-- Dataset follows --

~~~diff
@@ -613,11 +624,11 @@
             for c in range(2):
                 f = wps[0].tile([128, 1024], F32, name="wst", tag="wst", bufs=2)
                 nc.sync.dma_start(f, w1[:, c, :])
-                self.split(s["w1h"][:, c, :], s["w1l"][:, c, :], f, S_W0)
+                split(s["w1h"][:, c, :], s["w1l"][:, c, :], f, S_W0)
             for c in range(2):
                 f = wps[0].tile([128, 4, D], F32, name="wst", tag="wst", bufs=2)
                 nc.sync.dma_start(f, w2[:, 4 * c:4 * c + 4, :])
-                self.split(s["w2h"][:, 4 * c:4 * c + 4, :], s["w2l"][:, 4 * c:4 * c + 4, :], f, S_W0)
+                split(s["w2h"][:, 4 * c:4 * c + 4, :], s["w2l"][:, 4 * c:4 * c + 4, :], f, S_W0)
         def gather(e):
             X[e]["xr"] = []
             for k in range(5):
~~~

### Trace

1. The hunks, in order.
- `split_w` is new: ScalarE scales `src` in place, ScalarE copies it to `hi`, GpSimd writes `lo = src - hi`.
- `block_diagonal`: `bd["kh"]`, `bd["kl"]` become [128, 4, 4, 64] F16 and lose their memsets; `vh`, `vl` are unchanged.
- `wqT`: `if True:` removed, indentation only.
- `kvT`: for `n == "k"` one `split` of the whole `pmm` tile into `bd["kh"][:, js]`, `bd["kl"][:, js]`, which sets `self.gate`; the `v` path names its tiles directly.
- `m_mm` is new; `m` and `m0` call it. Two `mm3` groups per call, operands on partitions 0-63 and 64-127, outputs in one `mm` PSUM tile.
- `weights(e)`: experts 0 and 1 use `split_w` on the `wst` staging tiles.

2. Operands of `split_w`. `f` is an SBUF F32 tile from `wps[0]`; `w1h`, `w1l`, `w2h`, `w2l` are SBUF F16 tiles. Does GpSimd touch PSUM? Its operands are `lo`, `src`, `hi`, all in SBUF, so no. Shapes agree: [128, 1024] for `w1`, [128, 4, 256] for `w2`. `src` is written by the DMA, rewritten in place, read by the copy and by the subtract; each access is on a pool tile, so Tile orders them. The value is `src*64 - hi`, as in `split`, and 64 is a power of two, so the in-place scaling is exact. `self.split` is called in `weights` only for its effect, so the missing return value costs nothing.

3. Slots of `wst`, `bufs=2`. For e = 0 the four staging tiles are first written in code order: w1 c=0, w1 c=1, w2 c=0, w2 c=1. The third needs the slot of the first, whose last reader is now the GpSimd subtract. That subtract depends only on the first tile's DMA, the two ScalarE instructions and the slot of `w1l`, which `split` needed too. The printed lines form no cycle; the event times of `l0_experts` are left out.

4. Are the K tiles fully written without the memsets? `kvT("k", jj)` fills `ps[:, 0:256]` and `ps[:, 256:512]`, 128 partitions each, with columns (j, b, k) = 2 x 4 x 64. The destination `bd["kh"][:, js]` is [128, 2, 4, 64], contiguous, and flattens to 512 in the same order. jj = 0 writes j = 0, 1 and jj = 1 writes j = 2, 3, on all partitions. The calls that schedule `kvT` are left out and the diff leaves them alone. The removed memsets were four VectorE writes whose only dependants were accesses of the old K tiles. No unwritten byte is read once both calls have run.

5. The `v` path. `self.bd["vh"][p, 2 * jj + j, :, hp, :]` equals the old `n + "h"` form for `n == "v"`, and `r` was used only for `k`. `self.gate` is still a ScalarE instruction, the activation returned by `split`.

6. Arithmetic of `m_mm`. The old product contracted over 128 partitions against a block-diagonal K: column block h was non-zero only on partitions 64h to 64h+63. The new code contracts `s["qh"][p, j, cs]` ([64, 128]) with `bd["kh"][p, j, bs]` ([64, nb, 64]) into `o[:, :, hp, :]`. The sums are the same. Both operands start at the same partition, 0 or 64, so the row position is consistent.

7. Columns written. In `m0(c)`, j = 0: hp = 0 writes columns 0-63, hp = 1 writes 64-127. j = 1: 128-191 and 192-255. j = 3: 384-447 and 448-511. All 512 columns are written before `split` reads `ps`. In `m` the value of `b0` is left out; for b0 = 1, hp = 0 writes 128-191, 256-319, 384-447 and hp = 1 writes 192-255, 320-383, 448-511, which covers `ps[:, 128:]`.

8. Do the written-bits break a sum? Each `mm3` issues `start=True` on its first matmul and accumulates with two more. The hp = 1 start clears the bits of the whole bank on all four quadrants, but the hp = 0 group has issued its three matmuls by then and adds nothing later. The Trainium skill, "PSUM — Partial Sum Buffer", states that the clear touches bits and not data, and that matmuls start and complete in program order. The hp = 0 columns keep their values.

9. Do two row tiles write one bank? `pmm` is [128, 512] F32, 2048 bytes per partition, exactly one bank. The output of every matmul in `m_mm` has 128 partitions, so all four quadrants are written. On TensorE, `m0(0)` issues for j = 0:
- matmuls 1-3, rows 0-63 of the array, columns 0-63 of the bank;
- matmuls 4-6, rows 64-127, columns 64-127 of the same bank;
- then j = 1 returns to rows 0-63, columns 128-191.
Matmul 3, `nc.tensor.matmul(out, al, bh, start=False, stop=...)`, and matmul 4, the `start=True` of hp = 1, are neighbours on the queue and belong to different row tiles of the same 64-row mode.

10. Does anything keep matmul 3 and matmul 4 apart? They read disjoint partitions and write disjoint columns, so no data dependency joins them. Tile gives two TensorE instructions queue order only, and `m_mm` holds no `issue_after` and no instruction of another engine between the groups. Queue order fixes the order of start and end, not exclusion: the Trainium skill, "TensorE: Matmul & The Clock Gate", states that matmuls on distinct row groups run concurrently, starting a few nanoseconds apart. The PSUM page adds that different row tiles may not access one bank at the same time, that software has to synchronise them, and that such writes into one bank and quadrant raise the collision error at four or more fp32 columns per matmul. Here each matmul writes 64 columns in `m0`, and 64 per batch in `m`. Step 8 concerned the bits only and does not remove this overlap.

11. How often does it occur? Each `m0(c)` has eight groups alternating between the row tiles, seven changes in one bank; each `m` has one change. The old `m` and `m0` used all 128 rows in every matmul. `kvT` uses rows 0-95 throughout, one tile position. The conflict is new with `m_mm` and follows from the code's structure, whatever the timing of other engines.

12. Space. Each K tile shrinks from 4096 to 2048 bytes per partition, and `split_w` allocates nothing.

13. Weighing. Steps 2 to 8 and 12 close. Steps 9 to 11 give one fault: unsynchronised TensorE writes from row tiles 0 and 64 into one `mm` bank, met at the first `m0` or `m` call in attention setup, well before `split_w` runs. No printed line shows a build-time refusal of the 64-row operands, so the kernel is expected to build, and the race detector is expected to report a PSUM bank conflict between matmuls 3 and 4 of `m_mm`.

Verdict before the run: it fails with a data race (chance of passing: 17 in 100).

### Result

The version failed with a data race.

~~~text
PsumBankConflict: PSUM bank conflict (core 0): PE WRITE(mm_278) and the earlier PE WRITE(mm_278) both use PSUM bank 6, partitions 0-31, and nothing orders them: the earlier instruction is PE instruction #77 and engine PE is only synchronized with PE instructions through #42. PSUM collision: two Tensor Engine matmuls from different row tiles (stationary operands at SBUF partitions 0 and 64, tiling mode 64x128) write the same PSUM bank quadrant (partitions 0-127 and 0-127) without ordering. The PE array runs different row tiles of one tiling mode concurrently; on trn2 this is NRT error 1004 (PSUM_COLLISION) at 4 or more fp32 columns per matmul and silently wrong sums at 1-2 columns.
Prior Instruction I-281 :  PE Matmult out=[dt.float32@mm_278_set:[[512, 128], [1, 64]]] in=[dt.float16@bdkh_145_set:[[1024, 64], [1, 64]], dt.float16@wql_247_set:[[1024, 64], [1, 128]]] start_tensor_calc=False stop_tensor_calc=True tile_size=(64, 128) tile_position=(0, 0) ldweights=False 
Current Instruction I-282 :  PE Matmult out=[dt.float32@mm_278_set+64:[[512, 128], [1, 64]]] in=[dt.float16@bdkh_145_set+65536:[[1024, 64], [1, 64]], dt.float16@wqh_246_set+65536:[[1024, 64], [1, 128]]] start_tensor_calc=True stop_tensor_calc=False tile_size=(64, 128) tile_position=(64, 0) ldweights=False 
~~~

-- Dataset concluded --
-- Dataset follows --

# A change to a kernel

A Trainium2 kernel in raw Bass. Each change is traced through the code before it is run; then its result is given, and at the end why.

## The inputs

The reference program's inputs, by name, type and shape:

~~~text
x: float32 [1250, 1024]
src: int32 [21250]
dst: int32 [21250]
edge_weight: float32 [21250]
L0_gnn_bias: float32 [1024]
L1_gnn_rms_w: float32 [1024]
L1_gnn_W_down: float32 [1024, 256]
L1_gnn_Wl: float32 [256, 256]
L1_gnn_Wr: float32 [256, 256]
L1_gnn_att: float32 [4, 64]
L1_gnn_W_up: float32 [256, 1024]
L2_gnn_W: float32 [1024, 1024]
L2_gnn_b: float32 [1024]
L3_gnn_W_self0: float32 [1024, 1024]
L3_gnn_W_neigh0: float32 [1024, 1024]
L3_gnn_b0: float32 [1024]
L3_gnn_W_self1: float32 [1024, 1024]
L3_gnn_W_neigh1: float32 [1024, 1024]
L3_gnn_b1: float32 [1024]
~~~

-- Dataset concluded --
-- Dataset follows --

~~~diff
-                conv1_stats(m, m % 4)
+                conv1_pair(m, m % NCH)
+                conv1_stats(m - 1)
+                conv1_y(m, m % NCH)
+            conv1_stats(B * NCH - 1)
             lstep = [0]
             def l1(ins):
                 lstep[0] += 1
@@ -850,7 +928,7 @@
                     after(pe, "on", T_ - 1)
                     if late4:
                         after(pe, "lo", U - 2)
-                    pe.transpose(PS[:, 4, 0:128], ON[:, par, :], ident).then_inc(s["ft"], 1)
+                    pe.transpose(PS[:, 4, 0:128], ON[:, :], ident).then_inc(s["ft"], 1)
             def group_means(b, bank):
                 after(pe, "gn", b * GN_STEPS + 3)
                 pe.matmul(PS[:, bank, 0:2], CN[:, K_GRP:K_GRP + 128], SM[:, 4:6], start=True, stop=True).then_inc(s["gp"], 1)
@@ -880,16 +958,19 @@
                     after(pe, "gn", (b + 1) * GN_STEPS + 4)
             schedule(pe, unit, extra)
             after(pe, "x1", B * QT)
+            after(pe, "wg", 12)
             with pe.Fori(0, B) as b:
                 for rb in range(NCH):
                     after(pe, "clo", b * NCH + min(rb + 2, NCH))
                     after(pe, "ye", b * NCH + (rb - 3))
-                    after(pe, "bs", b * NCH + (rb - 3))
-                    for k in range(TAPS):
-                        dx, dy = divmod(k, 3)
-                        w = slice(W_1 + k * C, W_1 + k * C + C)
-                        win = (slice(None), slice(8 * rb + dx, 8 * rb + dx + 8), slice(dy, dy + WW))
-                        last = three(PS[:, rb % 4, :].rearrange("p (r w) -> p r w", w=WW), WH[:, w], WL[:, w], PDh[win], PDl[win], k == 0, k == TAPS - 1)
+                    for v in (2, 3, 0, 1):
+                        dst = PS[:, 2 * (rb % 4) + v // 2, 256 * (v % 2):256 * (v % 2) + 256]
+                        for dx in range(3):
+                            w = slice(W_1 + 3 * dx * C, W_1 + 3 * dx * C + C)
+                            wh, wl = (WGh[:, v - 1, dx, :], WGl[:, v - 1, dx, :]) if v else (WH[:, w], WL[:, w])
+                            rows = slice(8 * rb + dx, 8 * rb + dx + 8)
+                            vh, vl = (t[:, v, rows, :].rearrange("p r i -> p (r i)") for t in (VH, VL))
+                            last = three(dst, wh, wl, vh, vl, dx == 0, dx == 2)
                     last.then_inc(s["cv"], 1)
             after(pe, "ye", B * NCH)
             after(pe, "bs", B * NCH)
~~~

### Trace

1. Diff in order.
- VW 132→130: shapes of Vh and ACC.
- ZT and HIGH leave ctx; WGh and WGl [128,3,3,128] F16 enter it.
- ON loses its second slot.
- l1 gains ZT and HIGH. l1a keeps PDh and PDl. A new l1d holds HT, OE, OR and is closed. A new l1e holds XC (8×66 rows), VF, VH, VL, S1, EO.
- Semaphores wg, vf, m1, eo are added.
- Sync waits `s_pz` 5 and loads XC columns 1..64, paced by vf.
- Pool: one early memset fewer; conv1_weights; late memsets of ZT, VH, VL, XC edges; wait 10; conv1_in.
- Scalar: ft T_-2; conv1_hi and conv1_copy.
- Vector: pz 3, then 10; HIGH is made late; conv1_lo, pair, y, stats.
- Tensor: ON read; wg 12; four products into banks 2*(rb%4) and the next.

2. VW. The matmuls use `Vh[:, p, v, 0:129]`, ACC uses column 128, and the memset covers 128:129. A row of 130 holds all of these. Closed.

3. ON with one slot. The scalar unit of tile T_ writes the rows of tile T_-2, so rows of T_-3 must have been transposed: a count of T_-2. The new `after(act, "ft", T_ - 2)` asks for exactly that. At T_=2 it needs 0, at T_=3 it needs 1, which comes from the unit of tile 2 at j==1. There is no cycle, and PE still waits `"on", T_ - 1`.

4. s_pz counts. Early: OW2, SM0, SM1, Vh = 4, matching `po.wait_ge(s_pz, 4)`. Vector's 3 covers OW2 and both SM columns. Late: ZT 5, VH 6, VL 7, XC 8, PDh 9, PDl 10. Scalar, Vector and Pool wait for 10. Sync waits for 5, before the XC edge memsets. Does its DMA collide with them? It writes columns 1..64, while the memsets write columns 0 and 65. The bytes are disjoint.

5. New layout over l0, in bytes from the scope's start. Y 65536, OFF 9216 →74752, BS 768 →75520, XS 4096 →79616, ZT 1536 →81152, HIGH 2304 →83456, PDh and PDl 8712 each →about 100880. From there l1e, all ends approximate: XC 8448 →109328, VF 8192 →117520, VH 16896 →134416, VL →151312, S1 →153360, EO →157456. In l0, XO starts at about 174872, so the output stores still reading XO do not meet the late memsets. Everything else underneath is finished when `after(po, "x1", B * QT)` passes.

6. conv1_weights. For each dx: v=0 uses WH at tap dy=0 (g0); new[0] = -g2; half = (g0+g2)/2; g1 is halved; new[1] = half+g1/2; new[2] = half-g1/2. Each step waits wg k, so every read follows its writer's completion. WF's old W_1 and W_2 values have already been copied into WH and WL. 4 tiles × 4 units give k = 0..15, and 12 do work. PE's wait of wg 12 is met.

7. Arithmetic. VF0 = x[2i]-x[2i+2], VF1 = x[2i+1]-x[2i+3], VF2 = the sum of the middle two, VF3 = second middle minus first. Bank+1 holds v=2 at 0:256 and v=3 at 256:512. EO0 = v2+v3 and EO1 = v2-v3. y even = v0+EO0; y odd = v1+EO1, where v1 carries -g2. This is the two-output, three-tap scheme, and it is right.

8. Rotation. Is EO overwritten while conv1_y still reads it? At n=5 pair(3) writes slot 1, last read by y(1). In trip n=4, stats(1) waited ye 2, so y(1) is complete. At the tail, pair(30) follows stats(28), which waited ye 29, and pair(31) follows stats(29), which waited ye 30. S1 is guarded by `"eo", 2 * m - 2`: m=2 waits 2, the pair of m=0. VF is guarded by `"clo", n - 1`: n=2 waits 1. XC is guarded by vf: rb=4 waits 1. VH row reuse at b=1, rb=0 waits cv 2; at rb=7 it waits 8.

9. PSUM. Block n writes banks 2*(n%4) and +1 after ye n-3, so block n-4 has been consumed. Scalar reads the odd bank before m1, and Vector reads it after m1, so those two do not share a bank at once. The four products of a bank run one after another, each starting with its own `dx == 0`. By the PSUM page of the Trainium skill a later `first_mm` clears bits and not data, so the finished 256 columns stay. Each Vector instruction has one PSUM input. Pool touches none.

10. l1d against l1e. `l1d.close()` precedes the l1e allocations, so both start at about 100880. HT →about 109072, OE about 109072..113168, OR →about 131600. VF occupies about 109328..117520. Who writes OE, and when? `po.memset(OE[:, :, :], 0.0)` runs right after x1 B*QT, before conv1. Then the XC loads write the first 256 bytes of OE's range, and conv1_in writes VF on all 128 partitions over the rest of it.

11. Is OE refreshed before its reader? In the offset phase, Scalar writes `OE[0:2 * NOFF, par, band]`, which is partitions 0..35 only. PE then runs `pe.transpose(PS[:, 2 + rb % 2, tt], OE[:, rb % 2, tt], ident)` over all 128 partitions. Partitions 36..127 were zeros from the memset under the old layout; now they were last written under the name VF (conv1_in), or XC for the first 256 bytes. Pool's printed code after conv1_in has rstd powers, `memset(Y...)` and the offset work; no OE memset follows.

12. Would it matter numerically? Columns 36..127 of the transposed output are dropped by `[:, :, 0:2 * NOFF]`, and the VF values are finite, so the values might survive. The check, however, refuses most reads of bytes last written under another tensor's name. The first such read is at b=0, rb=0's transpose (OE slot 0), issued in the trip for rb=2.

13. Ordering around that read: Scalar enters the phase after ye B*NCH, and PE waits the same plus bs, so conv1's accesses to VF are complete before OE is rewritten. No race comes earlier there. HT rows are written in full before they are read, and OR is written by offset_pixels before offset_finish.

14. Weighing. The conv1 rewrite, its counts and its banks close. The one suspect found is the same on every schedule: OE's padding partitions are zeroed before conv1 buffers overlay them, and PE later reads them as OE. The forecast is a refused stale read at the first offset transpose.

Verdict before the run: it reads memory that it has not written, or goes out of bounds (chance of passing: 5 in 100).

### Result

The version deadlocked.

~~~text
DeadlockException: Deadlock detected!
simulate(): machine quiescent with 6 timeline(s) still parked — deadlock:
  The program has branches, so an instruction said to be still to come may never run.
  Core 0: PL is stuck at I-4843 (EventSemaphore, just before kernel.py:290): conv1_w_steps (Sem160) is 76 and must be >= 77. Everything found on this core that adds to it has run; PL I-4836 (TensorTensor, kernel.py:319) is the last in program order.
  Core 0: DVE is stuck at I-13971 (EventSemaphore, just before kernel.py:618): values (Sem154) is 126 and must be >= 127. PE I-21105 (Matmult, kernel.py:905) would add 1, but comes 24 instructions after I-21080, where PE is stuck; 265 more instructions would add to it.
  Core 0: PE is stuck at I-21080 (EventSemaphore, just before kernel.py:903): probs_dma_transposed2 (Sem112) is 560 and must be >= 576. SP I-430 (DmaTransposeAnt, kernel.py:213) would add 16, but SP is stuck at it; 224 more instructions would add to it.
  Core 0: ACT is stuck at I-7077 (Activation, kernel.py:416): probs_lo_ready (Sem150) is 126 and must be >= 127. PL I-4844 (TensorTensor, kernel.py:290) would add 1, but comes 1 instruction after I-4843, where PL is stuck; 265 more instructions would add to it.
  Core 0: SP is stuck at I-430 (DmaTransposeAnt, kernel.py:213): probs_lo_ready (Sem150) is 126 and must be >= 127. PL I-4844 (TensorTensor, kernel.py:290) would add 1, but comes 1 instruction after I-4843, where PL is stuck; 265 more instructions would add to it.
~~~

-- Dataset concluded --

— Problem —
Whenever the word "version" shows up in a line of the entries, copy that line.

— Output of the exercise —
The version failed with a data race.
The version deadlocked.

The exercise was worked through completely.